A explosão deixou corpos queimados e veículos danificados ao redor de uma mesquita, onde parentes se reuniam para o funeral de um xeique local, disseram testemunhas.
"Eu ouvi a explosão e, em seguida fui atingido por um vidro de janelas e minha mão estava sangrando muito", disse Mohammed Ali, 42, um agricultor que estava dentro da mesquita quando a explosão os atingiu.
Quarenta e oito pessoas também ficaram feridas na violência. Os funcionários falaram sob condição de anonimato porque não estavam autorizados a falar com a imprensa.
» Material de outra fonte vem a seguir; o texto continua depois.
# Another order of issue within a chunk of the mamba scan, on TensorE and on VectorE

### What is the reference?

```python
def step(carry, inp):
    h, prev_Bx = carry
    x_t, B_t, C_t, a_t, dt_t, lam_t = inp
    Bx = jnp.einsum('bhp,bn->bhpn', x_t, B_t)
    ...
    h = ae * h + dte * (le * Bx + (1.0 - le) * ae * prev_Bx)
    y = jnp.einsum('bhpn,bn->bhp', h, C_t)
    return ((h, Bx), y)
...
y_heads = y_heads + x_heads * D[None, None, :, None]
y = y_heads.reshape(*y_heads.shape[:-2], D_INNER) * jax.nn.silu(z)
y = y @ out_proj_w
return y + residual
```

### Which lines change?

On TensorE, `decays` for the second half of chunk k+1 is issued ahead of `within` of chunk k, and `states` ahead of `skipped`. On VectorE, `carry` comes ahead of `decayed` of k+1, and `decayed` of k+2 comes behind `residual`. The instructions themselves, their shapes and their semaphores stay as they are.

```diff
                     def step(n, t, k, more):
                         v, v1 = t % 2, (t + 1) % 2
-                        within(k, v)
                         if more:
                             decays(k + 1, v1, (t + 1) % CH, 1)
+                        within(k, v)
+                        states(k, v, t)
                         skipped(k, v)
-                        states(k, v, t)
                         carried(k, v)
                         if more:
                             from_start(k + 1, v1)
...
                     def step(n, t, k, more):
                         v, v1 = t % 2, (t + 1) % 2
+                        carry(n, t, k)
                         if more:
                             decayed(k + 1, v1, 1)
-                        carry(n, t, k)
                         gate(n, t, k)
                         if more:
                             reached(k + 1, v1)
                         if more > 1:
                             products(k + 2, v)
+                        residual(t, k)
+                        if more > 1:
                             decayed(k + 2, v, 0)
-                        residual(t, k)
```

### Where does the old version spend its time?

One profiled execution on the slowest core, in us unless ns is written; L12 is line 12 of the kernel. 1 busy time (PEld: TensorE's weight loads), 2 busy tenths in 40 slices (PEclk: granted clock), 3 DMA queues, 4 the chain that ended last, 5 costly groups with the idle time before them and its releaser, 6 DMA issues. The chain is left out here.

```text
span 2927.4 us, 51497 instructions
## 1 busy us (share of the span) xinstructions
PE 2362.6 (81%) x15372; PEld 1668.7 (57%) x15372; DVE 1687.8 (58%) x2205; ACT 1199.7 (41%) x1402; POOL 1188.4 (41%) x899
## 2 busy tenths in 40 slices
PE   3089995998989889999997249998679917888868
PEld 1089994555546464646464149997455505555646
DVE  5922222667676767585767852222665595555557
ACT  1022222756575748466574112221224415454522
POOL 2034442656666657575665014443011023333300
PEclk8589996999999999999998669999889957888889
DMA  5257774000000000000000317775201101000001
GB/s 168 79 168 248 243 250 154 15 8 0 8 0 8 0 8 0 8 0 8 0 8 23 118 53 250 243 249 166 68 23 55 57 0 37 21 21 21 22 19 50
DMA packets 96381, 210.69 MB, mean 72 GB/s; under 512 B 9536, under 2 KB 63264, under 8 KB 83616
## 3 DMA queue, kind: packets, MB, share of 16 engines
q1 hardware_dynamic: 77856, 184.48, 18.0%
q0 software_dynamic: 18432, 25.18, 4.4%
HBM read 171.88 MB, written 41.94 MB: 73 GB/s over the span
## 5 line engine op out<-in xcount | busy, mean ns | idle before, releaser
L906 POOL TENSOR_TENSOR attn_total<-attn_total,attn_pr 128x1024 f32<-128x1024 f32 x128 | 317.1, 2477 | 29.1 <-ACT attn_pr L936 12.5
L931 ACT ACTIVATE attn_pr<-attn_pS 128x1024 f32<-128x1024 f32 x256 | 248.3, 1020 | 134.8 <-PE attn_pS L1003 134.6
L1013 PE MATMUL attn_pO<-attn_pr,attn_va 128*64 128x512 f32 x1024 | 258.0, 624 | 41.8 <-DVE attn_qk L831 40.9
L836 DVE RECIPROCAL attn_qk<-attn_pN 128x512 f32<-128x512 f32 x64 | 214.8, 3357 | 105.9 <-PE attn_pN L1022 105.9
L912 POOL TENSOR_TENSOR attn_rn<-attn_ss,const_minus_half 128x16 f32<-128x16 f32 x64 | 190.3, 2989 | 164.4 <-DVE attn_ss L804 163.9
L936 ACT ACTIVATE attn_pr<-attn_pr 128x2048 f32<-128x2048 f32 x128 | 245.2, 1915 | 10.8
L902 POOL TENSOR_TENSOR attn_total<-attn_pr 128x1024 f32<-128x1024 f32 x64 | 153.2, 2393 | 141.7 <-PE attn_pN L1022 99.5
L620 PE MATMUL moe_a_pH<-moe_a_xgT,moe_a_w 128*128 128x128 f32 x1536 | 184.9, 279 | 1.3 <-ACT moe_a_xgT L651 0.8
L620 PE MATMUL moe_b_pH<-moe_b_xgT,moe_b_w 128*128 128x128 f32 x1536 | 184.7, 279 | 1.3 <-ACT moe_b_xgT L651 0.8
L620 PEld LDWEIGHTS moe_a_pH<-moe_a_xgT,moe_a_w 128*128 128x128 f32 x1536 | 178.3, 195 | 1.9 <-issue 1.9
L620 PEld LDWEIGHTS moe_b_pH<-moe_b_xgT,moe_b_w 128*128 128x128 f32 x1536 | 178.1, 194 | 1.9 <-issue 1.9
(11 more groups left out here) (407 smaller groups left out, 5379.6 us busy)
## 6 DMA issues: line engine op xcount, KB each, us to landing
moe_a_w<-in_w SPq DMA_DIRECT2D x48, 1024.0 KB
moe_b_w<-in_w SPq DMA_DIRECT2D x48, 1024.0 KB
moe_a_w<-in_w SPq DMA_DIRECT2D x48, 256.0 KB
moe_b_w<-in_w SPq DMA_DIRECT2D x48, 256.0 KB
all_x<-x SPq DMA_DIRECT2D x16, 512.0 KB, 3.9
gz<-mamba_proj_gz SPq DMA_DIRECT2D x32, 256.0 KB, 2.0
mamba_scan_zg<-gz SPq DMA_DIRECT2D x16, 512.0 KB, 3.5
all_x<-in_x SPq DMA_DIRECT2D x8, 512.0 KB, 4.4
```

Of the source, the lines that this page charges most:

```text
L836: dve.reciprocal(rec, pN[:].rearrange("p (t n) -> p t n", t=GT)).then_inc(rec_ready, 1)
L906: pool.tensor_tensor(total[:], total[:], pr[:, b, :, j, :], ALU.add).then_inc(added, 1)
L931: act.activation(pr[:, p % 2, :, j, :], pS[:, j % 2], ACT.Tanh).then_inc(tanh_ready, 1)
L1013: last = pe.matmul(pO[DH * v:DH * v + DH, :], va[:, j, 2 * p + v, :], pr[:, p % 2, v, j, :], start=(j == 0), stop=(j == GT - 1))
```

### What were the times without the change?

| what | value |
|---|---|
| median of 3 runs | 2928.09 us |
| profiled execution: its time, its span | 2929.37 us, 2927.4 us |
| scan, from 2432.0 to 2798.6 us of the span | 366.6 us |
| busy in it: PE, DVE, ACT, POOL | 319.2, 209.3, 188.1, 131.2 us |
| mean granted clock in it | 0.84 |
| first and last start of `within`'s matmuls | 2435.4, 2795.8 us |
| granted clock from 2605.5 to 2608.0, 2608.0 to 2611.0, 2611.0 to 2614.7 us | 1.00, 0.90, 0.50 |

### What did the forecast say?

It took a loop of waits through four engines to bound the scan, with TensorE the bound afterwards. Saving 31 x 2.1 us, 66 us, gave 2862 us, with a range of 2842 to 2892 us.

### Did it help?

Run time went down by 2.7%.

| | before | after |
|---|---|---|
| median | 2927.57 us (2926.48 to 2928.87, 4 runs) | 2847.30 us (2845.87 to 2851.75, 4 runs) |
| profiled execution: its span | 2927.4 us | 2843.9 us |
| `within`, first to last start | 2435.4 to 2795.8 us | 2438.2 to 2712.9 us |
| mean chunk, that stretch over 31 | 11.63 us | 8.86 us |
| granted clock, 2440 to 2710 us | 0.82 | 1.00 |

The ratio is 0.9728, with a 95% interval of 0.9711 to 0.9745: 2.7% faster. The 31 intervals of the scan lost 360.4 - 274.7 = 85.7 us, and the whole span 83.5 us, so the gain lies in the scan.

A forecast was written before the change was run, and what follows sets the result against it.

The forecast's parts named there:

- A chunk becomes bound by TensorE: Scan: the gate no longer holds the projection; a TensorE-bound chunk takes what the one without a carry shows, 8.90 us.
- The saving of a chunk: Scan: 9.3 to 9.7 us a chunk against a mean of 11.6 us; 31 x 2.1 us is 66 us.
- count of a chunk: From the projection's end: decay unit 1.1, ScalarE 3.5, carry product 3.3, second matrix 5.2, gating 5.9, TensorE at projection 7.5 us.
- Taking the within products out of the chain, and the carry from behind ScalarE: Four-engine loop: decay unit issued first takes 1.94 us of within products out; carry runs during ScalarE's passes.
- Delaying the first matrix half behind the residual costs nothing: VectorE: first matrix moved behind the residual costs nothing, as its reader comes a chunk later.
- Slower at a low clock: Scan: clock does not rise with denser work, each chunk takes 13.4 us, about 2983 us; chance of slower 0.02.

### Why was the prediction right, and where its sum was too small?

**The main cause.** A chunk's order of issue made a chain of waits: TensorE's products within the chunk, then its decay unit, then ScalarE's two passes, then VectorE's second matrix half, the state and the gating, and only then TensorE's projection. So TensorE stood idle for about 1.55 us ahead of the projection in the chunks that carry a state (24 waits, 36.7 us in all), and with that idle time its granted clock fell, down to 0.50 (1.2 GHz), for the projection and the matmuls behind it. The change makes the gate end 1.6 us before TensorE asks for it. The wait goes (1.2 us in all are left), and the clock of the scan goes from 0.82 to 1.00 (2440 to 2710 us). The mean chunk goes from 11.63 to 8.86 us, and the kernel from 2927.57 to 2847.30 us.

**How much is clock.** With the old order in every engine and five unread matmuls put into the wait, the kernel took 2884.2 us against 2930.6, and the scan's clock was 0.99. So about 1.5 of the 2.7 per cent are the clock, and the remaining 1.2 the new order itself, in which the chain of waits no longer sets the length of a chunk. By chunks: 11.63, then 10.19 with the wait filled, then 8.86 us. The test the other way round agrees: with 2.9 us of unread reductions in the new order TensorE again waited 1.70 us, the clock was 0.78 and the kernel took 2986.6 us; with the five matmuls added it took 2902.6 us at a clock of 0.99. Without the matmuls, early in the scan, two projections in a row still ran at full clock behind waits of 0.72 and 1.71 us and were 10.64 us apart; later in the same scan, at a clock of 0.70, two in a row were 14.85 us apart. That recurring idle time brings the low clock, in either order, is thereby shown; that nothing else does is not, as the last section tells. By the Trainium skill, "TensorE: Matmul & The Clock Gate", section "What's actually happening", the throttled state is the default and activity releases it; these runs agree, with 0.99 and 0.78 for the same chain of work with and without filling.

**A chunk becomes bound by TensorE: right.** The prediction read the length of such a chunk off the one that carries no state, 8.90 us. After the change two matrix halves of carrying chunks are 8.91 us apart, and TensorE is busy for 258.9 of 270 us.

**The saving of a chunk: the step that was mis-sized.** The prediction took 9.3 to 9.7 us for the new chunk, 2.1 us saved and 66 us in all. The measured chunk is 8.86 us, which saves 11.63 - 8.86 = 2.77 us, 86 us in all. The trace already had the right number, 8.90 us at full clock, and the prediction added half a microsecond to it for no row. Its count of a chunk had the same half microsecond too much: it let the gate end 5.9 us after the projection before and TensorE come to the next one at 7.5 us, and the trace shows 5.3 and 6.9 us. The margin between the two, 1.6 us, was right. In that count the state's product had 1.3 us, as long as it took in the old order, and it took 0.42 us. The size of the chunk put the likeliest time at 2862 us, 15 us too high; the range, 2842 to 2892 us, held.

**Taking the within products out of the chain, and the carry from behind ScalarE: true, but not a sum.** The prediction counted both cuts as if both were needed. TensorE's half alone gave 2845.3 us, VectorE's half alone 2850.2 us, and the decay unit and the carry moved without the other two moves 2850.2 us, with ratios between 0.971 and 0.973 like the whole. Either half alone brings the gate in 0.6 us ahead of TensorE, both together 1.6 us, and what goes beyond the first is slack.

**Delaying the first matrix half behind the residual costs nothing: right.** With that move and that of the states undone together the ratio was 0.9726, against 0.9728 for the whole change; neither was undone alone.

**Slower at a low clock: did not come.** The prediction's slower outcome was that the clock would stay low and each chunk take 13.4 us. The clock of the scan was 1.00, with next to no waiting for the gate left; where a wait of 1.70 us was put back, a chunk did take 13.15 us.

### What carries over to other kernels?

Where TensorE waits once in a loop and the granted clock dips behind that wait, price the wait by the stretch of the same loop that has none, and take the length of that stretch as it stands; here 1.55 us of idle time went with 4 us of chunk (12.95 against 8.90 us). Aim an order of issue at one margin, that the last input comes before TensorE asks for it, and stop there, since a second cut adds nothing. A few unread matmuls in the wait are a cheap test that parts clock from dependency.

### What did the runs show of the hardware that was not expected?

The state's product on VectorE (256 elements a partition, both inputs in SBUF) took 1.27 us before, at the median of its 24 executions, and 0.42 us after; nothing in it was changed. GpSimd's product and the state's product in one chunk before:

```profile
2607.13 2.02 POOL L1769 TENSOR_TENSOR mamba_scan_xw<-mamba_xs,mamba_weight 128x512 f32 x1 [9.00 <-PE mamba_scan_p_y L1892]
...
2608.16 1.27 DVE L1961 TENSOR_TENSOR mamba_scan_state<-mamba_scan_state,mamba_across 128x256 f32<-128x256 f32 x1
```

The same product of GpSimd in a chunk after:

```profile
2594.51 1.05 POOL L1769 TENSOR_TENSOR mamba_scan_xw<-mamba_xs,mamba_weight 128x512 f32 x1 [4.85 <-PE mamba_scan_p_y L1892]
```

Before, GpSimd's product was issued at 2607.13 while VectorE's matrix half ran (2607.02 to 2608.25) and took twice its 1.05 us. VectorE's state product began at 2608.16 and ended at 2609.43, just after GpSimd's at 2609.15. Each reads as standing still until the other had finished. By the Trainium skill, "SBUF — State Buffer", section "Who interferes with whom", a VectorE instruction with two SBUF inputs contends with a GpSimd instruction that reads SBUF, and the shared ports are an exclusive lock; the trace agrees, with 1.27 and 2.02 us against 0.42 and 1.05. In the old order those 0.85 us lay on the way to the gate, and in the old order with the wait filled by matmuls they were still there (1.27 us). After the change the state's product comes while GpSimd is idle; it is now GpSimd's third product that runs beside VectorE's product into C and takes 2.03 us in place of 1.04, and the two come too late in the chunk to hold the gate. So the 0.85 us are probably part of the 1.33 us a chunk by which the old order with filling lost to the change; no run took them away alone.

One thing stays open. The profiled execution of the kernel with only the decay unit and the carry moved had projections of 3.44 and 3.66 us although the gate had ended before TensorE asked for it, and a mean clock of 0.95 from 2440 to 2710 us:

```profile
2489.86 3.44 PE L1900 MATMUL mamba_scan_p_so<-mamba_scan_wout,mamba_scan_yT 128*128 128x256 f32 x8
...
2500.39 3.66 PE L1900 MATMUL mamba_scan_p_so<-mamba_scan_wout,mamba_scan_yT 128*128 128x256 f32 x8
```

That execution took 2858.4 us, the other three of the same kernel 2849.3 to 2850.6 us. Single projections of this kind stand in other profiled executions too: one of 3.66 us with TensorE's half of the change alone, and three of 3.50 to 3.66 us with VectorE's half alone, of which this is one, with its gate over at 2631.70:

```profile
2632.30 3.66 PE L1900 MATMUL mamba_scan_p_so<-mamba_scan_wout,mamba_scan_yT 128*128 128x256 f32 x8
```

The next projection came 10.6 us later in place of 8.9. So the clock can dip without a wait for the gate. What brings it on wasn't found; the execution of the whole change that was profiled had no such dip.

A mesquita, assim como um santuário sagrado xiita vizinho foram danificados, embora não se sabia o quão significativo foi o dano.
A explosão desta sexta-feira, aconteceu não muito longe de outra que matou 15 pessoas e feriu 41 no início deste mês. No ataque de 14 de setembro, um carro-bomba estacionado em frente a um restaurante na vila de Hillah al-Shumali explodiu quando a policiais tomavam café da manhã.
CONFLITOS INTERNOS
A violência tem caído no Iraque há alguns anos atrás, mas as forças iraquianas não conseguiram parar os ataques diários que a matar pessoas diariamente. Mais de oito anos após a invasão que derrubou Saddam Hussein, líderes iraquianos estão discutindo se vão pedir formalmente a Obama para manter soldados dos EUA no Iraque além do prazo limite de 31 de dezembro, quando expira o pacto de segurança. Hoje 44.000 soldados dos EUA prestam assistência ao Iraque.
A maioria dos legisladores tem sido relutante em acatar a presença das tropas dos EUA por ser uma medida impopular. Contudo, conversas entre os líderes dos principais grupos políticos do Iraque são esperadas até a próxima semana.
As autoridades dos EUA e do Iraque afirmam que as forças armadas locais são capazes de conter os insurgentes, embora os EUA possam continuar ajudando a preencher lacunas, como as defesas aérea e marítima.